TASK GOAL — I would like each line of the data that holds the word "reshape" copied out.
### DATA PROVIDED
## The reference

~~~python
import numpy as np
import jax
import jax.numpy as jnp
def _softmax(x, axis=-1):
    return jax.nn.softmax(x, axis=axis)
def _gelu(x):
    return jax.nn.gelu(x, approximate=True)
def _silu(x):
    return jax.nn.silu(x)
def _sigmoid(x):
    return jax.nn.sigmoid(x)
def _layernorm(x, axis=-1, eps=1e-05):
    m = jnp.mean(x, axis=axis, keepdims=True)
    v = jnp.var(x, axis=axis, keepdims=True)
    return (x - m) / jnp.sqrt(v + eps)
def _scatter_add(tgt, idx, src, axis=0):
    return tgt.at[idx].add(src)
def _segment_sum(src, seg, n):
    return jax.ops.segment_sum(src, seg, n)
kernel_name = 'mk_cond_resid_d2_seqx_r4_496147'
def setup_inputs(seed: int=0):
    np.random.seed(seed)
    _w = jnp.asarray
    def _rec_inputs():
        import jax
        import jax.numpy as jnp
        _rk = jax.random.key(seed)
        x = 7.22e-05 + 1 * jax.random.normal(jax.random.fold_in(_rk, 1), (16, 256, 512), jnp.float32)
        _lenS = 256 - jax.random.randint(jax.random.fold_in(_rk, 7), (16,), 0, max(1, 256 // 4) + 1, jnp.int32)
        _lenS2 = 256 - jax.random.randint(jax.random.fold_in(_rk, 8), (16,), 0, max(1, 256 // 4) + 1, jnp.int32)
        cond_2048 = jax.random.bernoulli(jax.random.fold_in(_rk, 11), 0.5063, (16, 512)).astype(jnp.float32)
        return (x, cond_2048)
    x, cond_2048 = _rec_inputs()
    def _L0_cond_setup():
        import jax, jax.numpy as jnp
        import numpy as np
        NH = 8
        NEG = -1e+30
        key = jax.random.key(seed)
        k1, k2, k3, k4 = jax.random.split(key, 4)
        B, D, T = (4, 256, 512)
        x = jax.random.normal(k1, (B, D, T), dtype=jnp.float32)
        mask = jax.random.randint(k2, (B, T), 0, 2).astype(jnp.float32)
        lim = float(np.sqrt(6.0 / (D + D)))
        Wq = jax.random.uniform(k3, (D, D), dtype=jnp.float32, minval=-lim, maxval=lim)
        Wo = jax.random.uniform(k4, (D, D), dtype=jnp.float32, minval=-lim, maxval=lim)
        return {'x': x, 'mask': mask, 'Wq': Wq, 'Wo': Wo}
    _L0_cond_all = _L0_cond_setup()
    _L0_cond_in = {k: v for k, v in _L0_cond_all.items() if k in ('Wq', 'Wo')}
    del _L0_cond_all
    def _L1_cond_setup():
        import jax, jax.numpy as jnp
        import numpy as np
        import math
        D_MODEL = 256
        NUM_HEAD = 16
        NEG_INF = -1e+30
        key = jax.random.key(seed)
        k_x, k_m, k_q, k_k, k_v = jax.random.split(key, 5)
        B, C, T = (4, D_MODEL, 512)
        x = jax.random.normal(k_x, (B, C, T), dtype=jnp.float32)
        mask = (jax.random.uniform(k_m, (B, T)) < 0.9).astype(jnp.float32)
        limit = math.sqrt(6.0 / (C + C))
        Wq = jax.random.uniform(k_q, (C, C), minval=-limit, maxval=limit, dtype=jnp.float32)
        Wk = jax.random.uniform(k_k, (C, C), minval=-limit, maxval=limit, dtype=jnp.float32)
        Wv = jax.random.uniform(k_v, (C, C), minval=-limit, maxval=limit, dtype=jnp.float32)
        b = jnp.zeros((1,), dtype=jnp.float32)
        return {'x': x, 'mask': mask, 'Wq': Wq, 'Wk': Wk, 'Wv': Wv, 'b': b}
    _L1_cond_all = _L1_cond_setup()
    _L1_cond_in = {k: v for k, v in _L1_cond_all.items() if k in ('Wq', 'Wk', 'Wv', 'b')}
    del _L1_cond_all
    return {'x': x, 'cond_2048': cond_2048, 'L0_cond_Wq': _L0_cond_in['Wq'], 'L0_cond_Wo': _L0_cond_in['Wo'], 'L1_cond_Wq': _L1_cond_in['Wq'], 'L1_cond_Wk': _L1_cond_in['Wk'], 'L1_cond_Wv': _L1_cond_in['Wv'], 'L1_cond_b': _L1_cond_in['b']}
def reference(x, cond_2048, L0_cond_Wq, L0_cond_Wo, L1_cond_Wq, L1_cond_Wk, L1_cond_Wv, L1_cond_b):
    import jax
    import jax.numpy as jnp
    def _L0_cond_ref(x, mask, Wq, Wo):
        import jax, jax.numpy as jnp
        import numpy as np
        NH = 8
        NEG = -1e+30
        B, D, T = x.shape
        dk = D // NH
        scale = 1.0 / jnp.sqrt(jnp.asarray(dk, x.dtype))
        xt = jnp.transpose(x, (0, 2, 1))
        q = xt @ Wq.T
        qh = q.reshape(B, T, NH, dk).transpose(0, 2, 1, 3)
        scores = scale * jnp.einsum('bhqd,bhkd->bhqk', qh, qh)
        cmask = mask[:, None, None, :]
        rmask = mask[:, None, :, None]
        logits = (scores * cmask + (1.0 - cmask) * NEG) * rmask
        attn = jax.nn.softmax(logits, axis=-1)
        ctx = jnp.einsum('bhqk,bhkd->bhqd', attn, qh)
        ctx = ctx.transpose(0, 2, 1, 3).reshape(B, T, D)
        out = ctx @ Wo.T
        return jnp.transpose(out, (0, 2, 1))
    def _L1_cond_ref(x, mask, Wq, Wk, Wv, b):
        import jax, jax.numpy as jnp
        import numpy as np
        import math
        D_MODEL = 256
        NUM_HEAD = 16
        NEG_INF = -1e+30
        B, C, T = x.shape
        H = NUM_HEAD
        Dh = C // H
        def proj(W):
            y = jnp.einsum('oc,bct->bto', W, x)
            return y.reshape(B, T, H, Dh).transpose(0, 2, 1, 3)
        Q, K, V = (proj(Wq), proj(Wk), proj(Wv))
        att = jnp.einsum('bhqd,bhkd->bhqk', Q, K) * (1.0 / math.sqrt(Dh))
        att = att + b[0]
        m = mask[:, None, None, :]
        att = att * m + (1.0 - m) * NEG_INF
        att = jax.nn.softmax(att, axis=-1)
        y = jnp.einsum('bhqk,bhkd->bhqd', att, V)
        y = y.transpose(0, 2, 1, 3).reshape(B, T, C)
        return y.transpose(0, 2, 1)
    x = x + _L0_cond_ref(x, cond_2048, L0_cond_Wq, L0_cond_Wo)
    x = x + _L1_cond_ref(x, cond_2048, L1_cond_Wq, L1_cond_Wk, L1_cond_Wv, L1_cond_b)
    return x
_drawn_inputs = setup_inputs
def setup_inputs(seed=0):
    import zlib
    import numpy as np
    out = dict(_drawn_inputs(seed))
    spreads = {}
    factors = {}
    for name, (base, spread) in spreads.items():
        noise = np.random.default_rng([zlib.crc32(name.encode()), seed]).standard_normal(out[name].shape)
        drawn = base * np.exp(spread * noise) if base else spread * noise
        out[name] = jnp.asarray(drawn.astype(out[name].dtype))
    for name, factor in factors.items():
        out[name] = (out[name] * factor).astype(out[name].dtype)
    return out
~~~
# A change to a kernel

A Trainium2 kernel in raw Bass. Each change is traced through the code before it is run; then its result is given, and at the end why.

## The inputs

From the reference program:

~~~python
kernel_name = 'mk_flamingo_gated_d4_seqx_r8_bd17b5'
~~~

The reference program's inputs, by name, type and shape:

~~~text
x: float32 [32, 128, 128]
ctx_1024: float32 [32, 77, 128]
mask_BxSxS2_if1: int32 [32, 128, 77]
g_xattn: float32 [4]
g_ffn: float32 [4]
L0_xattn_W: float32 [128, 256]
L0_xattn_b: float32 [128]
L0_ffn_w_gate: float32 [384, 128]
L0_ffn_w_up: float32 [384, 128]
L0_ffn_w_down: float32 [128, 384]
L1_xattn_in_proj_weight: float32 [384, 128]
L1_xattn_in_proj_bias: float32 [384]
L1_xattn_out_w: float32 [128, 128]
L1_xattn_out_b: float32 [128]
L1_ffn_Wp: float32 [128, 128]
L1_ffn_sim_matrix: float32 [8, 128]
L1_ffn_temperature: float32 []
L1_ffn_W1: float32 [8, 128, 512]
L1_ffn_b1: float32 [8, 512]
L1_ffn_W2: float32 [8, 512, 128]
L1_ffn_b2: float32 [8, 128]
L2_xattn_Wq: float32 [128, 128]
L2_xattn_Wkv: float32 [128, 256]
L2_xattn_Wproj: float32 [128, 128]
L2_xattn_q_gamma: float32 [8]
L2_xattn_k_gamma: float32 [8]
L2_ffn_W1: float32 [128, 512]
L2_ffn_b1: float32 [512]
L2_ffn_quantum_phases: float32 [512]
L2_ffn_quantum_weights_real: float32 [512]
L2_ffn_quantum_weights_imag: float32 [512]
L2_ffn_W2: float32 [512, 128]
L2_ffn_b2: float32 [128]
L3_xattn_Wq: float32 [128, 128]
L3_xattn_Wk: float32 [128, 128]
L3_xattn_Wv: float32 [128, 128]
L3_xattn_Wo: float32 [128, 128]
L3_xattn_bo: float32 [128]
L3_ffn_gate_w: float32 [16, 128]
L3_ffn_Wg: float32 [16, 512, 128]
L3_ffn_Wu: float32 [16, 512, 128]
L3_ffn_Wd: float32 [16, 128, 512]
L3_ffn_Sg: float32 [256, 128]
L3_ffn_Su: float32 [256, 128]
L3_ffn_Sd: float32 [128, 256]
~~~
######
WRITTEN REPLY —
        qh = q.reshape(B, T, NH, dk).transpose(0, 2, 1, 3)
        ctx = ctx.transpose(0, 2, 1, 3).reshape(B, T, D)
            return y.reshape(B, T, H, Dh).transpose(0, 2, 1, 3)
        y = y.transpose(0, 2, 1, 3).reshape(B, T, C)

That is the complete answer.